Thursday 25 October 2007

Muddle England


Fascinating article in this week's New Statesman that gives an interesting insight into what 'Middle England' is.

Surprisingly, it's a lot more liberal (with a small l!) than we think.

But I think more importantly, it shows how vital it is for Labour to continue to meet people's aspirations.

Wednesday 24 October 2007

Move along now, there's nothing to see!


When advertising on the back of a bus, you've always got to think about the exhaust pipe!

Hat tip to Recess Monkey

Monday 22 October 2007

Seconds for free school meals?


Great to see that the legacy of Eat Well Do Well continues to have ramifications across the UK.

The Scottish Executive, having studied our universal school meals programme, will today provide free lunch for more than 35,000 primary school children for six months in five areas across Scotland.

I seriously believe that the Hull pilot will be held up as a turning point in the fight against child obesity.

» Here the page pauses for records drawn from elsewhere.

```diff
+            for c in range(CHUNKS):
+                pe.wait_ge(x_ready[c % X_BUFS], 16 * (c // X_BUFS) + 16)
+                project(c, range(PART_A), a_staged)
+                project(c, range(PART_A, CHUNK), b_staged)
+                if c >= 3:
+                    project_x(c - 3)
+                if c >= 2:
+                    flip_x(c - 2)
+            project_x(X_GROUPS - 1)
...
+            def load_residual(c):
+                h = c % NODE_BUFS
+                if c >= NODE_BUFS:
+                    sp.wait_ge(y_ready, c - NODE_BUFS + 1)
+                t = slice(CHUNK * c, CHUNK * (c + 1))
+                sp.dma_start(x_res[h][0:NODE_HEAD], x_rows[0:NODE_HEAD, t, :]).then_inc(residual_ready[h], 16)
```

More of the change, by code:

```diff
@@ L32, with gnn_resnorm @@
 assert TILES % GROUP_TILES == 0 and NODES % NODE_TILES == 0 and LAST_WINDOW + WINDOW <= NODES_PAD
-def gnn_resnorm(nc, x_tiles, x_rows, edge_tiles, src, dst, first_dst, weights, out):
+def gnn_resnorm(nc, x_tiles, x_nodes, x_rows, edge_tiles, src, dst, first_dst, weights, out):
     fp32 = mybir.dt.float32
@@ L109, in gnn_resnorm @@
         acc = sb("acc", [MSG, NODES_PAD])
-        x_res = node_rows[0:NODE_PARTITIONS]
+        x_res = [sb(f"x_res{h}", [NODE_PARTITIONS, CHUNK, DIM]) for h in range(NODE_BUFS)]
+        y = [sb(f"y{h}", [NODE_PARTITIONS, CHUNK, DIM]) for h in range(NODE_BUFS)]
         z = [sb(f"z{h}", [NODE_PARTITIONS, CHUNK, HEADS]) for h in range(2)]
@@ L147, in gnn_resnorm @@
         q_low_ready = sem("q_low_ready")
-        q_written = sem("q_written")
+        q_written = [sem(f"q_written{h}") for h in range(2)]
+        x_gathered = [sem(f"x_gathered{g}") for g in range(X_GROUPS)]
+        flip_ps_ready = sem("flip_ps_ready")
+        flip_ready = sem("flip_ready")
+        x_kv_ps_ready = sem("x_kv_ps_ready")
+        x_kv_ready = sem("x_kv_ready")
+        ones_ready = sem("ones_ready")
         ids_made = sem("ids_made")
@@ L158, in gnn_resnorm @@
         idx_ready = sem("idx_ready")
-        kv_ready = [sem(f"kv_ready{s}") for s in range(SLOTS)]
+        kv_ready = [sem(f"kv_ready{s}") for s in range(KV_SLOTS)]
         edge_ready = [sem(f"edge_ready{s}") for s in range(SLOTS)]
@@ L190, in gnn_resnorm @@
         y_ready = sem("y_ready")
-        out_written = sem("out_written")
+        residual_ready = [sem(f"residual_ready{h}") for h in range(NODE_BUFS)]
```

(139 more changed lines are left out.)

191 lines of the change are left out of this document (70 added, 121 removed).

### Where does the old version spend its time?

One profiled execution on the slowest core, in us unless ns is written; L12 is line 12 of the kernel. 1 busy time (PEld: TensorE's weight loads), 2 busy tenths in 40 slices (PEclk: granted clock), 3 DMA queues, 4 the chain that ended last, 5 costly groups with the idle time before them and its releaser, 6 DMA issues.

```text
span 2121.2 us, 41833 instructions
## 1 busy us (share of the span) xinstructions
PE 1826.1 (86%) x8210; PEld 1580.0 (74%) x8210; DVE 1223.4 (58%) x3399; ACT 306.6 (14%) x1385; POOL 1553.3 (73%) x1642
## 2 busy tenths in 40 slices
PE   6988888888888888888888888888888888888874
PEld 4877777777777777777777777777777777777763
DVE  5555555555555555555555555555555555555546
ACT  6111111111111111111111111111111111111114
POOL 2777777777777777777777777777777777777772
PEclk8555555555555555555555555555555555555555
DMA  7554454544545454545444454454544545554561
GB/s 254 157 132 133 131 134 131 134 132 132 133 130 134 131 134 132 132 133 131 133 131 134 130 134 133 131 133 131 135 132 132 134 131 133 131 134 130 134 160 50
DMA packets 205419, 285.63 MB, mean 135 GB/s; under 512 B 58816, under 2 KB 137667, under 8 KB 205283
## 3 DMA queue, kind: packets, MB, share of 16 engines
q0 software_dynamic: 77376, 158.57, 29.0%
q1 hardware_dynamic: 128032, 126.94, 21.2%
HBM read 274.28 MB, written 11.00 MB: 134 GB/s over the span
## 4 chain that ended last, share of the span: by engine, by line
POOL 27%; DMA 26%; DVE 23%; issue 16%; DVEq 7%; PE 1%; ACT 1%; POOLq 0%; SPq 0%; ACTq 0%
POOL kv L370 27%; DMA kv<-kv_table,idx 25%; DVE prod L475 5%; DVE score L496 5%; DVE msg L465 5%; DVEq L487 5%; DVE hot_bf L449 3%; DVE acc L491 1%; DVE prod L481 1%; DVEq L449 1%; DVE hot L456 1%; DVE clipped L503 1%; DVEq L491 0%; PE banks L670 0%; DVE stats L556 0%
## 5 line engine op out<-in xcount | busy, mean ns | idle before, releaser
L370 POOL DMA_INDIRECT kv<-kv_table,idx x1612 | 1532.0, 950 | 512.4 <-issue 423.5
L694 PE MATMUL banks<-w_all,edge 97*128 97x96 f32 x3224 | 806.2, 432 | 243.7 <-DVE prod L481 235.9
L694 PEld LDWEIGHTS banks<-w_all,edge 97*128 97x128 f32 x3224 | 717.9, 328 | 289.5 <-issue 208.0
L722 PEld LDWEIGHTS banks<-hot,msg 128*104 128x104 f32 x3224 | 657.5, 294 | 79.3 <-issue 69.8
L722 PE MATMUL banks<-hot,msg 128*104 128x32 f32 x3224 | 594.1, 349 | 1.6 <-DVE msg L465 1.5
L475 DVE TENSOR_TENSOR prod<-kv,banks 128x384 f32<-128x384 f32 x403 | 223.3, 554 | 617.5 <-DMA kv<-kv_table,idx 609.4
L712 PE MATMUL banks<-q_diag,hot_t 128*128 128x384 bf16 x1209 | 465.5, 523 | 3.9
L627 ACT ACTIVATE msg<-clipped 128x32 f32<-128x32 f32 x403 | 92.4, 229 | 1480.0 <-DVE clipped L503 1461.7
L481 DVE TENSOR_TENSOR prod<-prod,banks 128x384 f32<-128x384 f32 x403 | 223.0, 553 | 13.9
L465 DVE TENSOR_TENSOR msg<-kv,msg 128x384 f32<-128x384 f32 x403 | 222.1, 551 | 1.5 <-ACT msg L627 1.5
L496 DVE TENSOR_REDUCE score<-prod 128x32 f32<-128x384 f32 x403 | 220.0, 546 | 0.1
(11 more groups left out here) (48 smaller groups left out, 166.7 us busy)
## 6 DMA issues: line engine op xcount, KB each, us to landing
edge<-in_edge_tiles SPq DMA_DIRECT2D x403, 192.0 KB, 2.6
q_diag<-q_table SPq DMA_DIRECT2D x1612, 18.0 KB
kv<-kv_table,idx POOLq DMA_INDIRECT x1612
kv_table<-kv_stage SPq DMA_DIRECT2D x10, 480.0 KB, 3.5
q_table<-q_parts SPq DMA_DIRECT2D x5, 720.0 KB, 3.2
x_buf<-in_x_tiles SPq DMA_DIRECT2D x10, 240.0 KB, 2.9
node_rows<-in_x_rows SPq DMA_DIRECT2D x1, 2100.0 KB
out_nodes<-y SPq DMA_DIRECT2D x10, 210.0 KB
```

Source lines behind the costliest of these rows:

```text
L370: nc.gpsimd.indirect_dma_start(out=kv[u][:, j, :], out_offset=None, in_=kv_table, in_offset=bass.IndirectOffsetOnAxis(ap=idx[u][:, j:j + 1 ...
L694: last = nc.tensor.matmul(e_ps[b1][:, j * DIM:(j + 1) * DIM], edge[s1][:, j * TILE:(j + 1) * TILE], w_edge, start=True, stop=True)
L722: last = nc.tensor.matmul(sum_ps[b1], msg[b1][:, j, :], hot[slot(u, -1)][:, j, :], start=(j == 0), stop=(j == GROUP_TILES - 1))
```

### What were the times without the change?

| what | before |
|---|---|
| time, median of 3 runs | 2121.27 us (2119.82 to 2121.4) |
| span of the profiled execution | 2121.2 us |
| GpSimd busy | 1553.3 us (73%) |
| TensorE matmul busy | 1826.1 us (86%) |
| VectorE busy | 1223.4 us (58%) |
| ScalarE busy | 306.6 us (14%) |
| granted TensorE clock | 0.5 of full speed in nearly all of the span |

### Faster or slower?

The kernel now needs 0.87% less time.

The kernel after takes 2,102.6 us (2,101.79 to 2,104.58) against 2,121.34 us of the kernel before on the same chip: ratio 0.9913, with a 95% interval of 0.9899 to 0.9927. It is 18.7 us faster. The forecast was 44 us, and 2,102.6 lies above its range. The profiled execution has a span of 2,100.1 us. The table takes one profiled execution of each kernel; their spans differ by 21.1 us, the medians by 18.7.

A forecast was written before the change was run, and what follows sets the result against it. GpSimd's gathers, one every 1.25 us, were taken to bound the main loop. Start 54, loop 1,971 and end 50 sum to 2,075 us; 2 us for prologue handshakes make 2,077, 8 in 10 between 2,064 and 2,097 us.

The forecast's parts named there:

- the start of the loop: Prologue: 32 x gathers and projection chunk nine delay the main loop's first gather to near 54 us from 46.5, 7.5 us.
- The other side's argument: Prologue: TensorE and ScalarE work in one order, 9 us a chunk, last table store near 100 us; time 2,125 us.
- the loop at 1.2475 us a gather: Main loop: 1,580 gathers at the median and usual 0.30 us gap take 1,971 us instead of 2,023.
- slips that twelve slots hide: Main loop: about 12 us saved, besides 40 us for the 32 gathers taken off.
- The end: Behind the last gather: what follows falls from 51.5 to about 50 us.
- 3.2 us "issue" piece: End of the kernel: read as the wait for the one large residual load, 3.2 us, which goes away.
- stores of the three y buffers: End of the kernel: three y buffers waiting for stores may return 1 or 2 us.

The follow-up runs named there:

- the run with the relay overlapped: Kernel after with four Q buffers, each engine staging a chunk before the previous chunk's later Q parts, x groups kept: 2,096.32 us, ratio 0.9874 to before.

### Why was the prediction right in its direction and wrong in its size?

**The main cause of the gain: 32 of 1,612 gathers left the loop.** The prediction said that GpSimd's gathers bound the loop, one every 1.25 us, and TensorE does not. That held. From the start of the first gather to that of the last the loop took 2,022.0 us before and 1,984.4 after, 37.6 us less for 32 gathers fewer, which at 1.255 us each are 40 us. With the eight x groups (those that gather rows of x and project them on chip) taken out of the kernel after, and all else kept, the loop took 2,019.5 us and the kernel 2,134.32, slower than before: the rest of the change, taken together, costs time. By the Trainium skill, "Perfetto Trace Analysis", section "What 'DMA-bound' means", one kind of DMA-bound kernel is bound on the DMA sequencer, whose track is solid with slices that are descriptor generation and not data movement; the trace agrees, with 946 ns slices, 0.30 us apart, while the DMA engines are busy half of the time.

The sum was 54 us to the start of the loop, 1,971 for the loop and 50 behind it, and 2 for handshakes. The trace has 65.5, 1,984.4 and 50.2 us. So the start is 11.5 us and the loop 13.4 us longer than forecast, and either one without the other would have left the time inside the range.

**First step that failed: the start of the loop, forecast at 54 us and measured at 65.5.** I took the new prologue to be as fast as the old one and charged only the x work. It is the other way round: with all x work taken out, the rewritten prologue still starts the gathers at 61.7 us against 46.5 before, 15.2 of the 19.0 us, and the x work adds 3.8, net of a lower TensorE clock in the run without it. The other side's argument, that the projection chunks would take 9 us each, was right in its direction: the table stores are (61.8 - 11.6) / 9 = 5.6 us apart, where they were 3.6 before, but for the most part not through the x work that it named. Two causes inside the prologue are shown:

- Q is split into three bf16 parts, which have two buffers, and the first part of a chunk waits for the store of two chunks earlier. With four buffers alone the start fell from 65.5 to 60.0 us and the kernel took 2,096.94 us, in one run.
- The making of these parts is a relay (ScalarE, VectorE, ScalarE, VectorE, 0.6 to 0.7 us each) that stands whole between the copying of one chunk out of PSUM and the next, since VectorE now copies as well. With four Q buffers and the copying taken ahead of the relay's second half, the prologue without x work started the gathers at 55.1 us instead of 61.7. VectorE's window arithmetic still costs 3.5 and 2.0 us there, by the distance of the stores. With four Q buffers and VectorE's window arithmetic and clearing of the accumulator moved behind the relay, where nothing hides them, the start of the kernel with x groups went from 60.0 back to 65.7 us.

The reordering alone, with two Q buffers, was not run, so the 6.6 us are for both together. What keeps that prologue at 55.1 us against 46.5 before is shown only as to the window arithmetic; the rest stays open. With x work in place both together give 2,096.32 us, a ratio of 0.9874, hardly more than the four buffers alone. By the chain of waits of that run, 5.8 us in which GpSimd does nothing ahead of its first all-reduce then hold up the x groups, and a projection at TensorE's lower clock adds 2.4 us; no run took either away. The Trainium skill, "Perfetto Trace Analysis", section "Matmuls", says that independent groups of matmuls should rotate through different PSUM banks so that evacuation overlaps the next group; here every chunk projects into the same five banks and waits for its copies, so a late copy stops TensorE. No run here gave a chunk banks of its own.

The University of Hull evaluation of Eat Well Do Well will be out this year, which should confirm the initial findings that pupils' concentration and readiness to learn was improving.

Hopefully this study will spark a real debate into what we can do to give our children life-long healthy eating habits and what price we're prepared to pay for it.

Saturday 20 October 2007

Liberation, liberation, liberation


In the week that Phil and Kirsty gave Hull its now yearly kicking, I was really proud to see our sons and daughters making history in Westminster - again.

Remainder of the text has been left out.